Para iniciar a quantificação usando a técnica de dPCR chip-in-a-tube, pegue uma amostra de DNA contendo SNVs - o alelo mutante e o alelo do tipo selvagem correspondente. Adicione uma mistura contendo uma enzima DNA polimerase termoestável, dNTPs e primers.

Em seguida, adicione sondas de oligonucleotídeos específicos do alelo - marcadas com repórteres de fluorescência de cores diferentes para distinguir entre os alelos - e uma molécula de atenuador. A proximidade do supressor com o repórter suprime sua fluorescência.

Divida a solução nas câmaras de reação de um chip microfluídico. Cada câmara contendo um alelo serve como um recipiente de reação independente.

Coloque o tubo com o chip dentro de um termociclador e inicie a reação. Em alta temperatura, o DNA de fita dupla se desnatura em fitas simples. Abaixe a temperatura para recozer os primers e as sondas de oligonucleotídeos em suas regiões complementares.

A uma temperatura de extensão apropriada, a DNA polimerase estende os primers e cliva a sonda. A distância do extintor permite a emissão de fluorescência do repórter.

Leia os sinais de fluorescência de cores diferentes e crie um gráfico de posição para detectar as câmaras que contêm os alelos.

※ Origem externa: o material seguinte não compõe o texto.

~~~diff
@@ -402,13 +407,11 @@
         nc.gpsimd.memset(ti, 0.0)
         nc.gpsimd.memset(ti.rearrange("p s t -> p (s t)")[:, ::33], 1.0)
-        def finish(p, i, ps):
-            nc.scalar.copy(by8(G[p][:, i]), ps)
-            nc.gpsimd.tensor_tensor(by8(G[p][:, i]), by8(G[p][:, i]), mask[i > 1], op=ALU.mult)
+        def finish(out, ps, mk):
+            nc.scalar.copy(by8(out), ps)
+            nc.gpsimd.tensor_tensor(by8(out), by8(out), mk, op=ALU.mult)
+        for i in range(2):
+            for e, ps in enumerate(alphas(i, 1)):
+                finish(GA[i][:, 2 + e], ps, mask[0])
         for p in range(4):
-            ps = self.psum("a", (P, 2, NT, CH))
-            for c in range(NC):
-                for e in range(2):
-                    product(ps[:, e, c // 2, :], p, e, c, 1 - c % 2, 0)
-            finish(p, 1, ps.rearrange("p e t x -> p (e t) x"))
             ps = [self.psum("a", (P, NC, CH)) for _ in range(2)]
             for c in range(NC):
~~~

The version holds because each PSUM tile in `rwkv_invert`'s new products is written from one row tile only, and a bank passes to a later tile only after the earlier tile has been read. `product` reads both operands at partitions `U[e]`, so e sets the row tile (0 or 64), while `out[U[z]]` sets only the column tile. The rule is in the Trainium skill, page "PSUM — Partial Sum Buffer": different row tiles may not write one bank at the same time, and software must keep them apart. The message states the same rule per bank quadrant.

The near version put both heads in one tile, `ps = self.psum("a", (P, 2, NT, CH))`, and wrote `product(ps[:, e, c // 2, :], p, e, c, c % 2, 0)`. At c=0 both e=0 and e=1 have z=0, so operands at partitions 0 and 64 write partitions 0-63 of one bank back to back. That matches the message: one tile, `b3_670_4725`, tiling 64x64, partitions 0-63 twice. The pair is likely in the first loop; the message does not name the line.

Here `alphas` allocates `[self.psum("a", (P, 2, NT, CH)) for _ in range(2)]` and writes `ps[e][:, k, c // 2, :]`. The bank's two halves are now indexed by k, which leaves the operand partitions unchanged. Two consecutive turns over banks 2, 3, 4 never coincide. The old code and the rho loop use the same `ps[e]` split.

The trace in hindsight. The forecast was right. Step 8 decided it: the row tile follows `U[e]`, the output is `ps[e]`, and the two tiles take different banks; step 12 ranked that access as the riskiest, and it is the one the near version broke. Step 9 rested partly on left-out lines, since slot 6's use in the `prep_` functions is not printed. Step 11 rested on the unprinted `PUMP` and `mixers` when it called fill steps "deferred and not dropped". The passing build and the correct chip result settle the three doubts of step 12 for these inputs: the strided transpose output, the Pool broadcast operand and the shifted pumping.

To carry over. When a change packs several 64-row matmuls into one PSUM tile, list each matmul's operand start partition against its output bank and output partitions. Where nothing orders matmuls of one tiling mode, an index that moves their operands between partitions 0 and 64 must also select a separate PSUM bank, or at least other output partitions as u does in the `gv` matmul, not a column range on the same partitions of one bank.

Para determinar a frequência do alelo mutante - a fração do alelo variante - calcule a proporção de câmaras contendo o alelo mutante versus o alelo do tipo selvagem.

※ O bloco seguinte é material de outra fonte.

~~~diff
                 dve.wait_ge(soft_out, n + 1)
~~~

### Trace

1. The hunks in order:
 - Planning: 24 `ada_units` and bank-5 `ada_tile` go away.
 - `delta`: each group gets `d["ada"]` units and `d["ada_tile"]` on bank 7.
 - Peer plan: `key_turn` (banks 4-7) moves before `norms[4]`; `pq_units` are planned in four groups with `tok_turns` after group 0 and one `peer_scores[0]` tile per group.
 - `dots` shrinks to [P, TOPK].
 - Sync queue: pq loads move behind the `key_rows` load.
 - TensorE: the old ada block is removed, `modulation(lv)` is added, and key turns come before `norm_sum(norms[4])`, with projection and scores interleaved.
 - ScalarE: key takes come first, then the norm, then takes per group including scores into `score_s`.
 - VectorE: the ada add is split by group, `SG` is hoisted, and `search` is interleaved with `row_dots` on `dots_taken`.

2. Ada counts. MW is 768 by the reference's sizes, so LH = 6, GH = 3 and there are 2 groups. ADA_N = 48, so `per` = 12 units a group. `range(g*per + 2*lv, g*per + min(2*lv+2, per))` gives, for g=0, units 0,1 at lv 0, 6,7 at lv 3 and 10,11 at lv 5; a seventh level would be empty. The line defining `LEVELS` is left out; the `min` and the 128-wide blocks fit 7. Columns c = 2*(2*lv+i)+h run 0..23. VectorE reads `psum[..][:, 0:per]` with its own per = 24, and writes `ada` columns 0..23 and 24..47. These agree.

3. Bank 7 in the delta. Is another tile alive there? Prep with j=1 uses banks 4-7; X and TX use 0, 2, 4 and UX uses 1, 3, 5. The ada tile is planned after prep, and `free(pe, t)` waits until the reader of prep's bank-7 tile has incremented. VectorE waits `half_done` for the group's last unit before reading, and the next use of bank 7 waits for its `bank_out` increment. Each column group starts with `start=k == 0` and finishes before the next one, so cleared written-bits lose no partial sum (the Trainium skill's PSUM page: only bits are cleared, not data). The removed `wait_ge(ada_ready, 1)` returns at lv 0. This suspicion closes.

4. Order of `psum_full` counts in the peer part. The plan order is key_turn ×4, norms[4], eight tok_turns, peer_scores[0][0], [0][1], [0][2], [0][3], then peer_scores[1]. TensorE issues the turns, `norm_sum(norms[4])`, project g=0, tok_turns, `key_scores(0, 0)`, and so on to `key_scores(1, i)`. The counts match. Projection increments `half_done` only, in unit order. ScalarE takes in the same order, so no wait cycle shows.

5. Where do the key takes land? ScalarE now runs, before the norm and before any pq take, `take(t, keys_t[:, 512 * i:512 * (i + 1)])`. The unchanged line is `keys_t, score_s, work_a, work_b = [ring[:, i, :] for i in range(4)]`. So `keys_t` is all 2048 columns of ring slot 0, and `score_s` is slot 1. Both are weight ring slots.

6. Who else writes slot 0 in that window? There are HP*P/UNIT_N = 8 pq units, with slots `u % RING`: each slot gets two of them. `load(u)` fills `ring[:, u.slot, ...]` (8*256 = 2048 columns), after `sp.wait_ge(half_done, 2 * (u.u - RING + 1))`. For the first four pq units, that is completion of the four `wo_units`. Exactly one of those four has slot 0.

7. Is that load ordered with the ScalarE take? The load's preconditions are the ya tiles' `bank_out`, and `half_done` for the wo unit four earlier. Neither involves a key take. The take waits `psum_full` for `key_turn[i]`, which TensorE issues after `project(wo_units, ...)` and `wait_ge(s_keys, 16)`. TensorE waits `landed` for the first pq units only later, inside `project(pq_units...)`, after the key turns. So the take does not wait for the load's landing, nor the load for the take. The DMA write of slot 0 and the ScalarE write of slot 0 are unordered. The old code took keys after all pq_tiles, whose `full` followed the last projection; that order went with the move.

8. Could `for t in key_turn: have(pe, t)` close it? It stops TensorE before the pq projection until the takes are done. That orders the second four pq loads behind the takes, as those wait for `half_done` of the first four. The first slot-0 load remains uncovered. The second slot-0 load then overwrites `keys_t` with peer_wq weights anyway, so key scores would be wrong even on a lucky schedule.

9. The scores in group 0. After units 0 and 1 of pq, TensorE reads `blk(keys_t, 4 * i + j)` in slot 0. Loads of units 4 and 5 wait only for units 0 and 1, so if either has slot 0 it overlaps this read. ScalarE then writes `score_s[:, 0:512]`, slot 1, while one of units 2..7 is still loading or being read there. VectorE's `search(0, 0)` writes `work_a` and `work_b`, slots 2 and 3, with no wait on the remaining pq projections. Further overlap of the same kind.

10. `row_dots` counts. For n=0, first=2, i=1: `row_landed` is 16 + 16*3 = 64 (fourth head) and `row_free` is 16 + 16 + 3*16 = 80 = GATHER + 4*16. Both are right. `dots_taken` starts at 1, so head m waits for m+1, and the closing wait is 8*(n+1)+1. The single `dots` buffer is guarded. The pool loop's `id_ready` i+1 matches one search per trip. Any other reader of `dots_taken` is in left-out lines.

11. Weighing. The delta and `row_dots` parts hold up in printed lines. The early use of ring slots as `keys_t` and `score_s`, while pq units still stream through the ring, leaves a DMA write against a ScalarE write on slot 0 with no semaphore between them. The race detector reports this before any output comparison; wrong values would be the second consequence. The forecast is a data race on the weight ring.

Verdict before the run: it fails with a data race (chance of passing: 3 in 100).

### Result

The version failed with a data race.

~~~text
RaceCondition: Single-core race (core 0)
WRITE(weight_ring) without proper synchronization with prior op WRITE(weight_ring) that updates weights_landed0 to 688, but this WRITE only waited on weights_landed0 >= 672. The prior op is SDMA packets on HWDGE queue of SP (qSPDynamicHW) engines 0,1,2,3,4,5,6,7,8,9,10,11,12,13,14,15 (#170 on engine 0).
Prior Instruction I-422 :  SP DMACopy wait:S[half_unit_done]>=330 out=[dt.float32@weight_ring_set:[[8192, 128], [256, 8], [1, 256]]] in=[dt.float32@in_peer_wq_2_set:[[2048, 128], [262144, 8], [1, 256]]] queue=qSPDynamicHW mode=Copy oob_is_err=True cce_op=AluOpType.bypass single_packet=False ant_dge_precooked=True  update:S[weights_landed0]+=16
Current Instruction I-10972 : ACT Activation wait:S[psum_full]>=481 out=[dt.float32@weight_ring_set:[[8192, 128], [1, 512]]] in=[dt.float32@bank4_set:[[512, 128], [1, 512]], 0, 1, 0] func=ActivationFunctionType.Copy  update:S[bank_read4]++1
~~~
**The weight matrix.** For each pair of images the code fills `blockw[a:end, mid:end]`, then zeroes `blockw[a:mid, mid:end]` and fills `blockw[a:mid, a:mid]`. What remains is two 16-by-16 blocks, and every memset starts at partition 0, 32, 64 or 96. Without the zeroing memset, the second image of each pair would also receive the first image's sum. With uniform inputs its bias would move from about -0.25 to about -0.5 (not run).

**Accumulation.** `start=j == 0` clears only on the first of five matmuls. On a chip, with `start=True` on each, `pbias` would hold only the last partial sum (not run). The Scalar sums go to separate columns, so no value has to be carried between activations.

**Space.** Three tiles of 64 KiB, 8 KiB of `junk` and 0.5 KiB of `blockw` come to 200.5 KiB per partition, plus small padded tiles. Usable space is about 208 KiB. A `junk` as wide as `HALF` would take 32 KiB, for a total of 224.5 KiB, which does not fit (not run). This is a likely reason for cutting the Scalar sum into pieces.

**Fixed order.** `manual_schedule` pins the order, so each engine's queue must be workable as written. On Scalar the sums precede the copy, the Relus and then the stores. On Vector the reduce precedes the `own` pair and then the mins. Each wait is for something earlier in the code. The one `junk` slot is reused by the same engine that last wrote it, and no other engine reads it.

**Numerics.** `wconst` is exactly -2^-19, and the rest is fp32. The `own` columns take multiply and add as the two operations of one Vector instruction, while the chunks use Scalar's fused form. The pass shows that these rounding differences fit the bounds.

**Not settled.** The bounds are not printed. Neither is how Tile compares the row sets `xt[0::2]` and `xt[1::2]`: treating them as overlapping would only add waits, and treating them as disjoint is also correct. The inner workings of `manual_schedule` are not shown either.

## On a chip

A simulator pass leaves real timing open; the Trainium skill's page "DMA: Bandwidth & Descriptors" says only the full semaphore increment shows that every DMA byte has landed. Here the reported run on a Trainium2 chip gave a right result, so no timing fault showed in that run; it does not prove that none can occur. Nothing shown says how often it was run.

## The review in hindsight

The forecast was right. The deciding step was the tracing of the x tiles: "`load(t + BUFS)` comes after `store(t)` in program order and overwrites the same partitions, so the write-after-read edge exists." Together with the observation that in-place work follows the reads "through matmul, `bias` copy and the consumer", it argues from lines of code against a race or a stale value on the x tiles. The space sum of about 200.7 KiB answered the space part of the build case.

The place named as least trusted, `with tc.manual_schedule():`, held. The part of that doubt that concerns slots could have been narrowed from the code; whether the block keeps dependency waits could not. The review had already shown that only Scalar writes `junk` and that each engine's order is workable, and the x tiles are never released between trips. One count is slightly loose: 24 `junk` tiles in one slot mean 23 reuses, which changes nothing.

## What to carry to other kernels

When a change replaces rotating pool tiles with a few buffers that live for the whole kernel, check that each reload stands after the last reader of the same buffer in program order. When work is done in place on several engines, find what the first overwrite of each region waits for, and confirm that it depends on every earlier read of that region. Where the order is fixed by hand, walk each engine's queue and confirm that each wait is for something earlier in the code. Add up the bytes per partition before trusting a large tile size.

Adicione primers, sondas e DNA genômico previamente projetados a uma nova tira de 8 tubos, para obter um volume total de 15 microlitros. Pipete para cima e para baixo para misturar.

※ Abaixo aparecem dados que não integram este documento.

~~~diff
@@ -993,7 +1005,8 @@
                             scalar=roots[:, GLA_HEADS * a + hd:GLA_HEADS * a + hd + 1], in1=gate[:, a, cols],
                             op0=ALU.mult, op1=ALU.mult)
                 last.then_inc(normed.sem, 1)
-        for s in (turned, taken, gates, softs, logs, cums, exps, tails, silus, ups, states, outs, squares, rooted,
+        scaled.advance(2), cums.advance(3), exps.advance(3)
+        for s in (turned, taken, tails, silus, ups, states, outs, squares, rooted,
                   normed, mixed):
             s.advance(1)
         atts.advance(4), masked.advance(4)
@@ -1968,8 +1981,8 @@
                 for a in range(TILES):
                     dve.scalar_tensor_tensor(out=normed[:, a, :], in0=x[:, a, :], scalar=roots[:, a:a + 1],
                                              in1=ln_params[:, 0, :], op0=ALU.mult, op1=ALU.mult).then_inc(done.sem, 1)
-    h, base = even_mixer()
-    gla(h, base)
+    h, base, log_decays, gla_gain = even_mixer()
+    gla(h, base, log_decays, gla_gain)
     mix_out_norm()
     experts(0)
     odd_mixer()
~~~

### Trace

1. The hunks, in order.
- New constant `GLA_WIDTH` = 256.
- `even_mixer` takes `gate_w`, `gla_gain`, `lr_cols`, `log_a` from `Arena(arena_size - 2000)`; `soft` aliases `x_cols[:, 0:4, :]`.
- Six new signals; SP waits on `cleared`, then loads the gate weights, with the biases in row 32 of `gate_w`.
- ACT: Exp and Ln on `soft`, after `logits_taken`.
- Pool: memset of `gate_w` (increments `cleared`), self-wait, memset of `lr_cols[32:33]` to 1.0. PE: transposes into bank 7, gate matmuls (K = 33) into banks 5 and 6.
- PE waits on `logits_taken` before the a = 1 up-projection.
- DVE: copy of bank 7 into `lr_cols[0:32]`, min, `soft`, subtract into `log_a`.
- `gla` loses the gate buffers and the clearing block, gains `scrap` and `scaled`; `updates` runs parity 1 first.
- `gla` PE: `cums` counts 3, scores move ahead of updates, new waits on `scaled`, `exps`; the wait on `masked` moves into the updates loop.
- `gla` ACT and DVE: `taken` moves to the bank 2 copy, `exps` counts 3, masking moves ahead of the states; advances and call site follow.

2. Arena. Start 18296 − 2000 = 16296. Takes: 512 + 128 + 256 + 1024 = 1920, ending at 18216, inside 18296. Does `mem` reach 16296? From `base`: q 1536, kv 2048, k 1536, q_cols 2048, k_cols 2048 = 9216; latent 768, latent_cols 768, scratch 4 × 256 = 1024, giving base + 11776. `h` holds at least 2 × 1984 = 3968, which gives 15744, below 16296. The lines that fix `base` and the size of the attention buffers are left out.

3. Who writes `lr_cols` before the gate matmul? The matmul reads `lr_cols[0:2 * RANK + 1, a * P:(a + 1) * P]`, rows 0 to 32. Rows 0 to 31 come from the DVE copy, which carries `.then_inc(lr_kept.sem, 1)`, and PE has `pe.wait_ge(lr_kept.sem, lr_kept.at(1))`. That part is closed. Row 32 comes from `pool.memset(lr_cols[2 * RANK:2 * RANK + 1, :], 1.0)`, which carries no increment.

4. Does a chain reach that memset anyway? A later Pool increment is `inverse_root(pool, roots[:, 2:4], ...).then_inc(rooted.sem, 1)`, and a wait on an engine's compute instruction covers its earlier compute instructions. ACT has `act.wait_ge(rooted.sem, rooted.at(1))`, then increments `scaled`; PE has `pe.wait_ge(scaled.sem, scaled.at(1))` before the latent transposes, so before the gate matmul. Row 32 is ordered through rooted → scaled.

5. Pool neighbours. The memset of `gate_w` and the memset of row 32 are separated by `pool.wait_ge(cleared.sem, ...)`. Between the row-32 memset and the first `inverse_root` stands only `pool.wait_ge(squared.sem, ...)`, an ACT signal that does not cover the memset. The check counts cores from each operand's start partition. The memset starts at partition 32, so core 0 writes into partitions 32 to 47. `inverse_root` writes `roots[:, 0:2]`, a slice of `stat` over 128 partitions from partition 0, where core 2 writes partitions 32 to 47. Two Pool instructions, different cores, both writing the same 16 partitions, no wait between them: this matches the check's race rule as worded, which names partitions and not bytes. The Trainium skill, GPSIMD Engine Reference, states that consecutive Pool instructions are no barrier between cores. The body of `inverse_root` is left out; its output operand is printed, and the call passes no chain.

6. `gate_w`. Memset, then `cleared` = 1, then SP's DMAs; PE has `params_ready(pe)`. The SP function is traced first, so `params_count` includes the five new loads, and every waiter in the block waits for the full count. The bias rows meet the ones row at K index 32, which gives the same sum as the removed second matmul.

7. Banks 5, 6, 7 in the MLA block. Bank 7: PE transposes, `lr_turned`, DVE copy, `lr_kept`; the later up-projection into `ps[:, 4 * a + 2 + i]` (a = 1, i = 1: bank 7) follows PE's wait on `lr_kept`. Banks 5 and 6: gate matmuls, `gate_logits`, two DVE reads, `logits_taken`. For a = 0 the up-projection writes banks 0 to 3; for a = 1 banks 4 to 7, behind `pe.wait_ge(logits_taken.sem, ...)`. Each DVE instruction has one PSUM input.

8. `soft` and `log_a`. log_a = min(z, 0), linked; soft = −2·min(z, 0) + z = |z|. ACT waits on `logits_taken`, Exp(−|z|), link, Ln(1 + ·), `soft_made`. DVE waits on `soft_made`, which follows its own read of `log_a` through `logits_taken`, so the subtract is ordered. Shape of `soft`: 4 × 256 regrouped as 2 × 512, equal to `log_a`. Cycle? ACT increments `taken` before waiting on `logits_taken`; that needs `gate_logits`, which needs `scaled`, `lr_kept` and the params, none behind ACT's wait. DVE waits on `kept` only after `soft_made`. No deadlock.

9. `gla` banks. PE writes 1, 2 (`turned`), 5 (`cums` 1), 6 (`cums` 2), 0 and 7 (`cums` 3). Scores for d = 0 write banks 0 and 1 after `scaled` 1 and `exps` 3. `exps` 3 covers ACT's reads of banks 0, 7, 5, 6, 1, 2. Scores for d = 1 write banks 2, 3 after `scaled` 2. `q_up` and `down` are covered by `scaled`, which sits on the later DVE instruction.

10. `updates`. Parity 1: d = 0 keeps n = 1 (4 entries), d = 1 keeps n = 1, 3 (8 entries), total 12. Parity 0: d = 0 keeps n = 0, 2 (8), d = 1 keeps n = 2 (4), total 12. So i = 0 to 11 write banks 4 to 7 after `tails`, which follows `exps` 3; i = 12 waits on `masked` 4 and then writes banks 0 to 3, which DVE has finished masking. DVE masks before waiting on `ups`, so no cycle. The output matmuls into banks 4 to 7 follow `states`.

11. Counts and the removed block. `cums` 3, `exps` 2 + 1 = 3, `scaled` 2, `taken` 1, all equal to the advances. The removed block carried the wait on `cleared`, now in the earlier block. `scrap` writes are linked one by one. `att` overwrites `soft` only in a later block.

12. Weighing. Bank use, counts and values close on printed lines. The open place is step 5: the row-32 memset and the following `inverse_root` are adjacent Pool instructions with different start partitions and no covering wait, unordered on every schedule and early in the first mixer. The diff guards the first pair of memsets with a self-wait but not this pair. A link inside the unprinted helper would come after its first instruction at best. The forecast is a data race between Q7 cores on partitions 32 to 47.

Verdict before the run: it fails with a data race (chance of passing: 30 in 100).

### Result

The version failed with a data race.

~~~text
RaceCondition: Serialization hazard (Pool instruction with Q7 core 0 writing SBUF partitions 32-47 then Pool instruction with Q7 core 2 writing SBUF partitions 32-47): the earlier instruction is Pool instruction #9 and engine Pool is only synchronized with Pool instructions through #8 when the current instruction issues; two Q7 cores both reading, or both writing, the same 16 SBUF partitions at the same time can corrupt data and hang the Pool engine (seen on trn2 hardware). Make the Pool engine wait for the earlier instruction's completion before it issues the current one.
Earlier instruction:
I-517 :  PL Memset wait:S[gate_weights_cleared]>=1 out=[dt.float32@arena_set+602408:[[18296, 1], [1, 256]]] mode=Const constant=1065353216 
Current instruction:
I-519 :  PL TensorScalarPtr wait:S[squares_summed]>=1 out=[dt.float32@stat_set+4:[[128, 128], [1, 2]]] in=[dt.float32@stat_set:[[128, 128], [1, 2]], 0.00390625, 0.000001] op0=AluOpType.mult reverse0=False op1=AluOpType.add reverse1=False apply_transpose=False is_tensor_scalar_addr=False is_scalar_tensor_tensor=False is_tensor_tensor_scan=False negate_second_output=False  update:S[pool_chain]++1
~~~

Adicione a plataforma de carregamento aos cavacos construídos na nova tira de 8 tubos e, em seguida, coloque a tira de tubos no carregador automático. Certifique-se de que haja um contato entre os cavacos e a plataforma de carregamento. Em seguida, coloque o controle deslizante de carregamento na plataforma e use uma rolha para segurar o controle deslizante fora do carregador. Pipete 15 microlitros da mistura de PCR perto da ponta do controle deslizante e, em seguida, pressione o botão do carregador para operar o carregador por 1 minuto.

Remova a tira de tubo da carregadeira após a execução e coloque-a no intensificador de vedação. Empurre cuidadosamente a tampa deslizante e a borda da tampa superior. Execute o intensificador de vedação por aproximadamente 2 minutos. Se a vedação estiver incompleta, indicada por uma poça de líquido, repita a corrida por mais um minuto.

Adicione 230 microlitros de fluido de vedação aos tubos. Coloque a tira de tubo no termociclador e execute a PCR conforme descrito no protocolo. Se houver uma distribuição desigual de partições positivas, ajuste a temperatura ou a duração da PCR.

Para detectar e analisar a intensidade de fluorescência dos produtos de PCR, coloque a tira de tubo no gabarito de detecção e adicione 6 mililitros de água destilada. Remova quaisquer bolhas de ar visíveis usando uma ponta de pipeta.

Carregue o gabarito no detector. No software de detecção, selecione as guias "Fluorescência", "Experimento" e depois "Amostra/NTC" e clique no botão "Executar" para iniciar a execução. Após a execução completa, confirme o gráfico de posição, o histograma e o gráfico de dispersão 2D.

Para coletar o produto de PCR, remova o fluido de vedação do tubo. Adicione 100 microlitros de tampão TE e vortex vigorosamente por 30 segundos. Centrifugue brevemente os tubos em uma centrífuga de mesa e proceda conforme descrito no protocolo de texto, para concluir a coleta do produto de PCR.